Last semester in the Chronicle of Higher Education there was an article that asked, "Can The Lecture Be Saved?" This semester in the midst of shuttered campuses there has been far fewer traditional lectures. By "traditional" I mean the long ones you might have sat through in a 90-minute class or the dreaded 3-hour graduate class.
In general, I think lecture times have decreased in the past 20 years. Building online courses during those years, I have always strongly encouraged faculty to chunk their traditional lectures into shorter mini-lectures. Student attention spans have decreased, perhaps partially because they are used to videos online from YouTube stars to Khan Academy being 20 minutes or less.
Faculty have also been told that lecturing is bad. Educators have gone through "flipping the classroom" and “active learning” and have been told that they should not be the "sage on the stage" but rather the "guide on the side." Still, a lecture can transmit the knowledge level that even Bloom knew was necessary for learning. He believed that knowledge “involves the recall of specifics and universals, the recall of methods and processes, or the recall of a pattern, structure, or setting.” A lecture is one way to deliver that.

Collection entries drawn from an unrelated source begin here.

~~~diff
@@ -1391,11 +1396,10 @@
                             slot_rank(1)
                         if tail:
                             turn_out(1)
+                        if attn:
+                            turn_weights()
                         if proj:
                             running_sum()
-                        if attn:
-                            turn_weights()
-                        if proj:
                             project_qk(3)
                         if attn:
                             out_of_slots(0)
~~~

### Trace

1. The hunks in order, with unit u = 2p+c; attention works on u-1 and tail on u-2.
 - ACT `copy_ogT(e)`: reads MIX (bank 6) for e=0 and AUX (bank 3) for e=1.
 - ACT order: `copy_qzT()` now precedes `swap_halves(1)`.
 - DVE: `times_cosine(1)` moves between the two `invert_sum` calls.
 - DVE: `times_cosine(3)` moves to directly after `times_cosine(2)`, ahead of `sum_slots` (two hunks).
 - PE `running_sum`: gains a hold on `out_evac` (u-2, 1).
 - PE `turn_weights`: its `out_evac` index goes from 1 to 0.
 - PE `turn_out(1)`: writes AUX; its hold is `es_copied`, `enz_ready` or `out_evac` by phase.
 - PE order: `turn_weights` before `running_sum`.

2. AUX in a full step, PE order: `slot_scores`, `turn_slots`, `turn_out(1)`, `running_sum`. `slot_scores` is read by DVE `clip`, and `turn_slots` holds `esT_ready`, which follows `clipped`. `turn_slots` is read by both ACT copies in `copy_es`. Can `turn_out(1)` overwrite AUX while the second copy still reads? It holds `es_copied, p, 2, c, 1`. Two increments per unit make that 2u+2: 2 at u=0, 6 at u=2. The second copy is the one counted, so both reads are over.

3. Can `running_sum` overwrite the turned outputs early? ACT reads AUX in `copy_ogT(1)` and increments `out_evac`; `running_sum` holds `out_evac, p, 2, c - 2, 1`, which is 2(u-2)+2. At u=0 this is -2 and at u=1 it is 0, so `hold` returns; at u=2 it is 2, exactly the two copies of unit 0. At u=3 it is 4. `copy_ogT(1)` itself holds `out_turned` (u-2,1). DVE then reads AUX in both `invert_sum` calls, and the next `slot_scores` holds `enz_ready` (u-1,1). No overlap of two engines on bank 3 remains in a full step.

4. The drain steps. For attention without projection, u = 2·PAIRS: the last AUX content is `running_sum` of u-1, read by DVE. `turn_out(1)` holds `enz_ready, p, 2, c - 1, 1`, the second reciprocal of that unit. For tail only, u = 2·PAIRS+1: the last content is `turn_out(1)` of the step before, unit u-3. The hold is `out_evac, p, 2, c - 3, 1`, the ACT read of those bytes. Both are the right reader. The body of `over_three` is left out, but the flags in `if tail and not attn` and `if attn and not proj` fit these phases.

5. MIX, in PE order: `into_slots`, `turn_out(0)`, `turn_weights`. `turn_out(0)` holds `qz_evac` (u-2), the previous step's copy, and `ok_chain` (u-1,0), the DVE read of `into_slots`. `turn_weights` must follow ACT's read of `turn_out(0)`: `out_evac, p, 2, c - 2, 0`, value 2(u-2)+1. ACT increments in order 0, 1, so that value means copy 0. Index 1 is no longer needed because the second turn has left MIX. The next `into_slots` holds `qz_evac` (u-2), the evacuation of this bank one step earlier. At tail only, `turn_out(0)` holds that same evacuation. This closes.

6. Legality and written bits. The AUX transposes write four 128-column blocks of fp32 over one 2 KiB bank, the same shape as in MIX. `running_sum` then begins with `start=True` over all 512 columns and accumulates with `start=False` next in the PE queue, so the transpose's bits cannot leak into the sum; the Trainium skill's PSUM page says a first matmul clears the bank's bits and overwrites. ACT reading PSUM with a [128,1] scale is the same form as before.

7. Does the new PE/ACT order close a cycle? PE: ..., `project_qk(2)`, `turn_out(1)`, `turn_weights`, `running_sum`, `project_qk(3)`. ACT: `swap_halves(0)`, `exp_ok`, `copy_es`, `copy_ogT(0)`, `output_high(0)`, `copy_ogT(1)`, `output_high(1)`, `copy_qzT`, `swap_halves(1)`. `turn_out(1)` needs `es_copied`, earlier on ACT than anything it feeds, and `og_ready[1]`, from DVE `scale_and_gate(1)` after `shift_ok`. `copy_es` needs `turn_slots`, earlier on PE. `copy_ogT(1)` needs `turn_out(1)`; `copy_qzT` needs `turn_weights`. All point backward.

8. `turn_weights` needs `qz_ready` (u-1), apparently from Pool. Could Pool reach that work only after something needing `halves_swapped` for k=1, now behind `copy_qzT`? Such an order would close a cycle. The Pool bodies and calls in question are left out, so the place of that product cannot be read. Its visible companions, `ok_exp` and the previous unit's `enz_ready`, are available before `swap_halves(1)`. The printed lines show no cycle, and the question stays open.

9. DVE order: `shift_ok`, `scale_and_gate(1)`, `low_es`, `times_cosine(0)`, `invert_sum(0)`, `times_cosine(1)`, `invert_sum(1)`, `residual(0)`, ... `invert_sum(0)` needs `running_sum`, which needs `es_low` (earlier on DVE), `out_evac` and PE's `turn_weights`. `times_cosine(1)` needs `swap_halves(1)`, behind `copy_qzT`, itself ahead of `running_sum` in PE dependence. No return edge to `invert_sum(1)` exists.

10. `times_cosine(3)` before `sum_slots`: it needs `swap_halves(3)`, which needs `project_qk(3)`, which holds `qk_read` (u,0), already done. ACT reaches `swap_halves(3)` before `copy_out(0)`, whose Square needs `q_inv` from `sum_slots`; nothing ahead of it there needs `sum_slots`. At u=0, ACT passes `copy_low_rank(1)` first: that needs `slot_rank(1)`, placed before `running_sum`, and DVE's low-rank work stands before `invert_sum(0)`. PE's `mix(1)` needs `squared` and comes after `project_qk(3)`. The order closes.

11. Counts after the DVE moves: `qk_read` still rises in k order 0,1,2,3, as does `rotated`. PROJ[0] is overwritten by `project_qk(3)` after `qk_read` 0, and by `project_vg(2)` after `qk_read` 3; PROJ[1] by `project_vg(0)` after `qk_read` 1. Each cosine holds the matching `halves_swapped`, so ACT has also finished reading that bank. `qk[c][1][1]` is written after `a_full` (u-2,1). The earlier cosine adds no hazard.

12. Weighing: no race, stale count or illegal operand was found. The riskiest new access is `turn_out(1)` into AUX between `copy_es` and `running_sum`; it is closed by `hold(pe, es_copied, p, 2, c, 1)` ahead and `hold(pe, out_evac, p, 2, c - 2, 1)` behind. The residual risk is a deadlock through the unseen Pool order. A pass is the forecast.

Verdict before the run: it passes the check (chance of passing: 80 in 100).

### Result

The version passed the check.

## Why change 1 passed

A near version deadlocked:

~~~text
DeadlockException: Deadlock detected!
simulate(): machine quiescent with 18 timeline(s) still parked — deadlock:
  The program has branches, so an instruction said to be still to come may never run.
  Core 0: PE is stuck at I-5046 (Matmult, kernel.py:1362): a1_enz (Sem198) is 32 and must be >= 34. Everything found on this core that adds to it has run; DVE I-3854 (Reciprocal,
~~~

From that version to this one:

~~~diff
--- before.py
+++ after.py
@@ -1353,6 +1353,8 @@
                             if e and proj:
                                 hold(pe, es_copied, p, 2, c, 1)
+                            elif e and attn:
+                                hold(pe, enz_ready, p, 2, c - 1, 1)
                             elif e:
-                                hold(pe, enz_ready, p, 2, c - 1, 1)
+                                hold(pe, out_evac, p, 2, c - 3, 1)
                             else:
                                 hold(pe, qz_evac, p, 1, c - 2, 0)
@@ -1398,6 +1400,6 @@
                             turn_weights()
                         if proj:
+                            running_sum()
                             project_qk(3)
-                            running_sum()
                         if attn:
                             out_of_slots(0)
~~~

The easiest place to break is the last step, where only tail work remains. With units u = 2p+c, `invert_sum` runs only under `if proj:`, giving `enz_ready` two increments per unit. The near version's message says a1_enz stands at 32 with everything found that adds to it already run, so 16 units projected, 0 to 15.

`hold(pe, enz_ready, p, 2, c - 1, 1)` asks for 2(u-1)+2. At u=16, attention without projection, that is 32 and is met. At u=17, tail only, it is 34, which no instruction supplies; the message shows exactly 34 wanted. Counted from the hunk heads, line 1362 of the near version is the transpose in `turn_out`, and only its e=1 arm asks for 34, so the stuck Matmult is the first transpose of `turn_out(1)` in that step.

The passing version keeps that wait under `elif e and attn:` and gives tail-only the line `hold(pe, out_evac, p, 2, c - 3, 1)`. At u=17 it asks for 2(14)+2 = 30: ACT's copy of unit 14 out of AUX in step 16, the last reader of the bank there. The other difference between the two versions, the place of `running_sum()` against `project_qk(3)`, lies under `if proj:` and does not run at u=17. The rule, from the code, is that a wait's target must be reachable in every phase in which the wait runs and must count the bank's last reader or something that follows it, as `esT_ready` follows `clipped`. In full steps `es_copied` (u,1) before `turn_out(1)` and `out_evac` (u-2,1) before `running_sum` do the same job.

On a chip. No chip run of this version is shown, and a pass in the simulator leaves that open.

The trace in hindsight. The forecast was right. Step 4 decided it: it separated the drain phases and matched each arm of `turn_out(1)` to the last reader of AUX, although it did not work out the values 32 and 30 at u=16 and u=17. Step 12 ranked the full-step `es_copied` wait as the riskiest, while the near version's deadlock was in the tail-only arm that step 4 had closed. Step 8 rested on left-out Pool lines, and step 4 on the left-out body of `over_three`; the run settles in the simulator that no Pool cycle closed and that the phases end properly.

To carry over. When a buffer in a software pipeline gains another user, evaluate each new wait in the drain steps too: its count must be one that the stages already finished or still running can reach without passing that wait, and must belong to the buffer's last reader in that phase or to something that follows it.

That Chronicle article says that faculty should not feel guilty about doing some lecturing., but the secret is to make it interactive. Part of that means that instructors break up their lectures with other activities that reinforce what students learn through the lecture, and also encourage them to apply it. A term used is "interactive lecturing."
In my discussions the past two months with teachers in high schools and colleges, the sense I get is that their online classes are very much not lecture-based. When they do present content via video (and for some just audio) it is shorter than a "lecture" and less formal.
The article focuses on how Claire Major, a professor of higher education administration at the University of Alabama, arrived at her own teaching style. Some of what she recommends is on this interactive lecturing quick reference chart (pdf).
The structure she tries to use for each class is a good, simple instructional design to consider online or in a physical classroom.
She includes "bookends" to begin and end class. I liked using a 5-minute writing task at the very start of class (sometimes as students entered the room). I learned this many years ago as the "anticipatory set" of the lesson. It might be a question to gauge their knowledge of one of the session's topics or it could be to be at Bloom's comprehension level by asking them to explain, summarize, paraphrase, illustrate to any other action to show that they can comprehend or interpret information based on prior learning.
Major's "overlays" are used to encourage students to pay attention during the lecture portion of the class. Like her, I sometimes used cloze activities (AKA guided notes) that could be completed by listening to the lecture. I knew them from my K12 teaching and brought them to a number of college teachers as a way to check comprehension as a self-check for students or for me to check their comprehension.
Similarly, her "interleaves" are activities during class to help students apply what they just learned. The "think-pair-share" exercise is hardly new to most teachers. Hands-on activities and group work easier in a physical classroom than online. But online you need to structure activities to be completed by students before allowing them to continue with a lesson. Most learning management systems and some screen capture and video programs have tools to include checks for comprehension points in a lesson.
Should the lecture be saved? Yes, saved for when necessary, and redefined.